Work item: From the entries below, pull out each line where "stop" appears.

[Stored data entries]
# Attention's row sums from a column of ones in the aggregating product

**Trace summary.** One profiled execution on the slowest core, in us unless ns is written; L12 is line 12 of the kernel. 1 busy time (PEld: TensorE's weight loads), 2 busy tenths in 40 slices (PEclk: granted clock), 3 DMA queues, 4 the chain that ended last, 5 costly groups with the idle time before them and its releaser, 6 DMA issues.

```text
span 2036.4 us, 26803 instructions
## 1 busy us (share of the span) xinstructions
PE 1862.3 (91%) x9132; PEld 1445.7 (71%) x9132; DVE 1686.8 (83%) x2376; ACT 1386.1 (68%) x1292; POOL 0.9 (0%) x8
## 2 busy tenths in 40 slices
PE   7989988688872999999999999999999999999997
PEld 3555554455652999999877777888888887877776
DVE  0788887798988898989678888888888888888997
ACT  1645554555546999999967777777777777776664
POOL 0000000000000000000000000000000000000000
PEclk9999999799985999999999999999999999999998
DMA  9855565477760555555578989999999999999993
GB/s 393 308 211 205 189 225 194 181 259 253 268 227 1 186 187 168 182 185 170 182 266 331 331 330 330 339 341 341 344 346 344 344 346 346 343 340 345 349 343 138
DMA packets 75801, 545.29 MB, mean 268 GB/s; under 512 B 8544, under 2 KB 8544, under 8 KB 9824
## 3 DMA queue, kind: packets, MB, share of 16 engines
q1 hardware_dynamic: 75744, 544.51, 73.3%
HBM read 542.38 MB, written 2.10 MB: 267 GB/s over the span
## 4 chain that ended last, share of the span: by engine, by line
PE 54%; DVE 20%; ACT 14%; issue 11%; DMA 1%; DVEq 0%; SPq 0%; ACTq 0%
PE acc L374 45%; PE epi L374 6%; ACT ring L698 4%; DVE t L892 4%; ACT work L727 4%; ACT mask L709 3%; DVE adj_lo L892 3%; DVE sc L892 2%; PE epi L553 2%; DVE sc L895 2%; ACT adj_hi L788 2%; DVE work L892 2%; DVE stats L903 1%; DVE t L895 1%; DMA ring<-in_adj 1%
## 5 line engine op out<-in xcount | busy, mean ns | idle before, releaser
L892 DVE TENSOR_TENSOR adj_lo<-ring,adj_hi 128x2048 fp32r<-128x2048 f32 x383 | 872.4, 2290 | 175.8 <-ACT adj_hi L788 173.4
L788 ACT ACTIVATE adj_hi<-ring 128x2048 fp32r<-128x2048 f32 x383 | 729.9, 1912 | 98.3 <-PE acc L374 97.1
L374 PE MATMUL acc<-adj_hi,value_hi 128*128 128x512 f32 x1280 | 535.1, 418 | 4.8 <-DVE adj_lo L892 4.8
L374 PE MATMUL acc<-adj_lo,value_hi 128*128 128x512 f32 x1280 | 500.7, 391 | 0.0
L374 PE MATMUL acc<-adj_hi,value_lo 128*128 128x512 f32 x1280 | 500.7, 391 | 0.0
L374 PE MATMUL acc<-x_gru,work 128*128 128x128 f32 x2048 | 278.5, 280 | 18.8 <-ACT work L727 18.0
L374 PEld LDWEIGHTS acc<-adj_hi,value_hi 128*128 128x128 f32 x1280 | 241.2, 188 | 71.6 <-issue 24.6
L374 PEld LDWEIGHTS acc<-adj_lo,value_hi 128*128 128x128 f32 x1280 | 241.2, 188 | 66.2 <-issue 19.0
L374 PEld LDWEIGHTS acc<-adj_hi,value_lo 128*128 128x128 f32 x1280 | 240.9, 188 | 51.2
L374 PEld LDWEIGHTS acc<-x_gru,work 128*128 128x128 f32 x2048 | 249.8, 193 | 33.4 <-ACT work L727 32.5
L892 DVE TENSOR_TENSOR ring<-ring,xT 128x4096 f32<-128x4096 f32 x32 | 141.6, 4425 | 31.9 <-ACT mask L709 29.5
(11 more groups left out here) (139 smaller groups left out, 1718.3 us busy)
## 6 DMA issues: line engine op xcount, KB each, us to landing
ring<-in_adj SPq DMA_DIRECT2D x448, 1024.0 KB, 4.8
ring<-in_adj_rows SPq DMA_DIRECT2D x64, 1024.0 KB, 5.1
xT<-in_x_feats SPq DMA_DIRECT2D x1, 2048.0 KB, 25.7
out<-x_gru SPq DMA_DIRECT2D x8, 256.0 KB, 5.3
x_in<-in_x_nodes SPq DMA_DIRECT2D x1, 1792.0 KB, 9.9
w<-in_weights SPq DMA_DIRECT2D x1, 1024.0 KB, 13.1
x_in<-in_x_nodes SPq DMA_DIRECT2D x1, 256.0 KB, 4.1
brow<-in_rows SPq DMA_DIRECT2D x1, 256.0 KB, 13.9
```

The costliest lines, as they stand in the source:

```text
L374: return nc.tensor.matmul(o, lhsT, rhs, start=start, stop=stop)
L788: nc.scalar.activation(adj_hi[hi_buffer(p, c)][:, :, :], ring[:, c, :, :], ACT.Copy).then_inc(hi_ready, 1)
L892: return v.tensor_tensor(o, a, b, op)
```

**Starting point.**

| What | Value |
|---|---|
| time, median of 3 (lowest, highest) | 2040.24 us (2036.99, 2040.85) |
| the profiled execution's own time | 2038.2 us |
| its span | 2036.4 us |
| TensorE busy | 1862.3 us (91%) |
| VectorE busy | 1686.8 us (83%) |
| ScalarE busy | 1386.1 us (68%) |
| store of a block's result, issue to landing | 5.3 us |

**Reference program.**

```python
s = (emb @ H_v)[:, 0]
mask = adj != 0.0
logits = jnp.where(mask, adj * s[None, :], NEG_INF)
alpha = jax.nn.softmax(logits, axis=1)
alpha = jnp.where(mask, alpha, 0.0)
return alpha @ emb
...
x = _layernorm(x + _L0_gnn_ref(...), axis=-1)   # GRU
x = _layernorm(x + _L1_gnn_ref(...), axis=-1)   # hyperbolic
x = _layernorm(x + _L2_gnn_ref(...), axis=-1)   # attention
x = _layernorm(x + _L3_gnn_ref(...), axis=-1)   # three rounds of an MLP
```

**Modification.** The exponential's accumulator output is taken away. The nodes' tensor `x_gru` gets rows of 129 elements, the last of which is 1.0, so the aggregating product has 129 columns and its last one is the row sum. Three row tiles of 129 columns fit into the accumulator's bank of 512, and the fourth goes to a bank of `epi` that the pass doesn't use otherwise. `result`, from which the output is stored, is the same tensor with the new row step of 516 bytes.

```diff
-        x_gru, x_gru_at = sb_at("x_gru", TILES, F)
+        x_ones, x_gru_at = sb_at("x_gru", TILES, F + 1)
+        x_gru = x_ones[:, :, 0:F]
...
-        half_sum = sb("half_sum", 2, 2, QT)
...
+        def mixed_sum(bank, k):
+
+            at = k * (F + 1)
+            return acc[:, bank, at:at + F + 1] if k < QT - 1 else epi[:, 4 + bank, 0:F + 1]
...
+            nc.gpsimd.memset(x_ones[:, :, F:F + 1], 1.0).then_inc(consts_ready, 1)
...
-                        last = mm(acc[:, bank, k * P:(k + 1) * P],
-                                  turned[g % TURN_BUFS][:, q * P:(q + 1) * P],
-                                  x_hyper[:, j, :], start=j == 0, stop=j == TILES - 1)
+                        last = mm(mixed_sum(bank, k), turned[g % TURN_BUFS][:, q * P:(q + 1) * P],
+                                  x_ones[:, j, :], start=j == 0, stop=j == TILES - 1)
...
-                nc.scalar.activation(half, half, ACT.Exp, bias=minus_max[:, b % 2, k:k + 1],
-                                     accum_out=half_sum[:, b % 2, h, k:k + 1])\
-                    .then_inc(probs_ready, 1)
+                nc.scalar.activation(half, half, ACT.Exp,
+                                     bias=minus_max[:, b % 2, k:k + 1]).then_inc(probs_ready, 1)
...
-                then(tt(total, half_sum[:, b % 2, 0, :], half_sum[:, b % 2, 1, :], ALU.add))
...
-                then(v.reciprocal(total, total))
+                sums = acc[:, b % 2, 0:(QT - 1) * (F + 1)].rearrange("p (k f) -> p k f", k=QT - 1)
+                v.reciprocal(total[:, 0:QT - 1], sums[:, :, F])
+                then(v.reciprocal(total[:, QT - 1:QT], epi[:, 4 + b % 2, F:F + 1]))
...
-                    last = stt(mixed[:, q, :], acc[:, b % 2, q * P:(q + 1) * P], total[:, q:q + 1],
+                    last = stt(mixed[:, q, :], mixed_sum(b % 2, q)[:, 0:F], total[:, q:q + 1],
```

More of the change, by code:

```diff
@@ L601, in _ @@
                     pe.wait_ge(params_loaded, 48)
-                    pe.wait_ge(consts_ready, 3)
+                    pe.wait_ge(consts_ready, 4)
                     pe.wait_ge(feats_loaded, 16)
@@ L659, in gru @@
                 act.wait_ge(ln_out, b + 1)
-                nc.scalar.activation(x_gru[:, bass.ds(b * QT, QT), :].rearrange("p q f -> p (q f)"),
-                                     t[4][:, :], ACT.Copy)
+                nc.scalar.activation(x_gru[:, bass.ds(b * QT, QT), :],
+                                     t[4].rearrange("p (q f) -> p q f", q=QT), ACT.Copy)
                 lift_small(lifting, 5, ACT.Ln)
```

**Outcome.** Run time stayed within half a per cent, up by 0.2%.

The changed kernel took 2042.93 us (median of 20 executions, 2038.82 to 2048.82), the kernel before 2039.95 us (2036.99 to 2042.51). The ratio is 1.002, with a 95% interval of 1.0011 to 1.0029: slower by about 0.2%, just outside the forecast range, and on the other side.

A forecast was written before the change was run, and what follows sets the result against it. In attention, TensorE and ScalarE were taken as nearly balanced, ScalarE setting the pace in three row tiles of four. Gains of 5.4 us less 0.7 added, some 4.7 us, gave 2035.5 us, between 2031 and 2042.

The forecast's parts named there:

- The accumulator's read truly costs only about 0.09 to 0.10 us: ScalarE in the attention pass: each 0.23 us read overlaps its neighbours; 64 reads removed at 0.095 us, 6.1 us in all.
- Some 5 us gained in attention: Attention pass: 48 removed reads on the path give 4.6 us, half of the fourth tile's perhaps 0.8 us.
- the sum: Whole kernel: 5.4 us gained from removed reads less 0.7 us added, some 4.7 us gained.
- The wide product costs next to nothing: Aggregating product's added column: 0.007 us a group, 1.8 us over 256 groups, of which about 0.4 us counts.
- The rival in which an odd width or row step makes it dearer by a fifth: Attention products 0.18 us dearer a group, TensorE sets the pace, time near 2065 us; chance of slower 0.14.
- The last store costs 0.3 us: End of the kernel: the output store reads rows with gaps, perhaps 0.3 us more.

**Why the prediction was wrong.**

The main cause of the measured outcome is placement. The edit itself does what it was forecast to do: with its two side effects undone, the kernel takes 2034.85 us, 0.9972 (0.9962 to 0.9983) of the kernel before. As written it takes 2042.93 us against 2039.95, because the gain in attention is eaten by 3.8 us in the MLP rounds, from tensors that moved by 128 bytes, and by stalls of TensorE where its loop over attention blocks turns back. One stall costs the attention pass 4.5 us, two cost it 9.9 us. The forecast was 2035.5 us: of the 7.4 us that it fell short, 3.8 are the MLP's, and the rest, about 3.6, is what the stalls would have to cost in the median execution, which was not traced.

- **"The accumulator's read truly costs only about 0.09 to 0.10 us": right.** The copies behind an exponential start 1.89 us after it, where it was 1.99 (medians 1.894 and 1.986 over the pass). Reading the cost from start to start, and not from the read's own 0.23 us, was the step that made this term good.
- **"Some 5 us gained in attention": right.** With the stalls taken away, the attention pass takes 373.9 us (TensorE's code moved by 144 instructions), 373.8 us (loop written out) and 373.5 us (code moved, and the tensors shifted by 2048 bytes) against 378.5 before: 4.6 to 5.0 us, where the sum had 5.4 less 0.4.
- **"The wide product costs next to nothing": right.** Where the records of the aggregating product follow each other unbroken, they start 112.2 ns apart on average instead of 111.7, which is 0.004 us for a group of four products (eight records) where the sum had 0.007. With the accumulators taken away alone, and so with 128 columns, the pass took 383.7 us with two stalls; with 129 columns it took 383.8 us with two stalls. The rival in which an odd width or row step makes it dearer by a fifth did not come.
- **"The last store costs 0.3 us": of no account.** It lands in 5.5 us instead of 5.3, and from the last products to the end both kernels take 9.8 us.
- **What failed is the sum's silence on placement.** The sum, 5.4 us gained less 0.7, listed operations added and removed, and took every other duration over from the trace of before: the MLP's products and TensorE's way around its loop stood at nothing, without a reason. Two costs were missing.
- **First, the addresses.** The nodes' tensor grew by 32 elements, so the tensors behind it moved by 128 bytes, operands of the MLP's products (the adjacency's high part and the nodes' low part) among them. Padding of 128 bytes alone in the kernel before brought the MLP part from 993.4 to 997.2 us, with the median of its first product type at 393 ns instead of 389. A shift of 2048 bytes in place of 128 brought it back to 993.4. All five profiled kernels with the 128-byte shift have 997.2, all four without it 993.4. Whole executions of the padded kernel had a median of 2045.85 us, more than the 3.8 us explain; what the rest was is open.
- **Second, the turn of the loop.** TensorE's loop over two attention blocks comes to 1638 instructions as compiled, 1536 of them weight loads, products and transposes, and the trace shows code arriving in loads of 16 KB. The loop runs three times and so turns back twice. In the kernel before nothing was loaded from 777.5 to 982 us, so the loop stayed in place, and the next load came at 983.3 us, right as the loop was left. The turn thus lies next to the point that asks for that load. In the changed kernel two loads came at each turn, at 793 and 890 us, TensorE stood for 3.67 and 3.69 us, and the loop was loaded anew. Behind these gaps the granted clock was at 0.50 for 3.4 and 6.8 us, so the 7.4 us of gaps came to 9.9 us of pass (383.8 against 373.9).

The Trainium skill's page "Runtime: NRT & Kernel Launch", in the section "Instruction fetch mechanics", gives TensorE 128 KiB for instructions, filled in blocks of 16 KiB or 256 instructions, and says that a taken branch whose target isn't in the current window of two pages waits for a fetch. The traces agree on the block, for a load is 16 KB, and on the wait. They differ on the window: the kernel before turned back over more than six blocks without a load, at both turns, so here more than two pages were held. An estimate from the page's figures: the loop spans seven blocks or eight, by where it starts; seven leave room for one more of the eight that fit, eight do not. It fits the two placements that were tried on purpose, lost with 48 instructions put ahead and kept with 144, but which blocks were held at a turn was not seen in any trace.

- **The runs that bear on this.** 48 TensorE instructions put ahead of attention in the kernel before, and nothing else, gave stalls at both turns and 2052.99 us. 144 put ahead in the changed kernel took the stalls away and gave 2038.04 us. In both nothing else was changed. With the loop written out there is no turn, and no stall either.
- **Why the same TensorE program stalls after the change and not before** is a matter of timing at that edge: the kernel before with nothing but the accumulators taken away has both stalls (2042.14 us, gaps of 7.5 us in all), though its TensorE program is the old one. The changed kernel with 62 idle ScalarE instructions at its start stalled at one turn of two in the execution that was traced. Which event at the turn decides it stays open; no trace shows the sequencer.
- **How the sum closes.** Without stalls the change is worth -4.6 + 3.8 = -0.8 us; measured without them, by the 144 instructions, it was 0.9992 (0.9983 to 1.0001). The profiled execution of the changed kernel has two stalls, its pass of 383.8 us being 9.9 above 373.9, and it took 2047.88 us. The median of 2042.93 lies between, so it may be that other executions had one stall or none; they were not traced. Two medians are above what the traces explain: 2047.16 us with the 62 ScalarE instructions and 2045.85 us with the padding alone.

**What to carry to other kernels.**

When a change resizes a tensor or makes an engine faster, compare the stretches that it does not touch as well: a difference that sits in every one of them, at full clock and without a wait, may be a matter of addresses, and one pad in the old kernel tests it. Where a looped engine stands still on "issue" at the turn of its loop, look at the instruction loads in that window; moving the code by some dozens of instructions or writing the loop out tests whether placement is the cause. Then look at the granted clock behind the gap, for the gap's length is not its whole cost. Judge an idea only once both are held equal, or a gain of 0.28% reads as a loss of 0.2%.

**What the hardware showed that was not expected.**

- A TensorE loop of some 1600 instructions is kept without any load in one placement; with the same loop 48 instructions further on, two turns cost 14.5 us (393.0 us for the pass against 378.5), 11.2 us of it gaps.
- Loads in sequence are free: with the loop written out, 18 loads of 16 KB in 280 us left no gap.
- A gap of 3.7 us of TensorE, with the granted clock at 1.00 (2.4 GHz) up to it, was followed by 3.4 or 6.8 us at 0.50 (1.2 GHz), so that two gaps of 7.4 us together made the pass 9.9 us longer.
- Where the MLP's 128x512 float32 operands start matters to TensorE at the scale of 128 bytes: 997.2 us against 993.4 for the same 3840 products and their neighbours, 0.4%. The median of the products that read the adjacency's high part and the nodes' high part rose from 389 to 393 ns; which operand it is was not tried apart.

Reply:
L374: return nc.tensor.matmul(o, lhsT, rhs, start=start, stop=stop)
-                                  x_hyper[:, j, :], start=j == 0, stop=j == TILES - 1)
+                                  x_ones[:, j, :], start=j == 0, stop=j == TILES - 1)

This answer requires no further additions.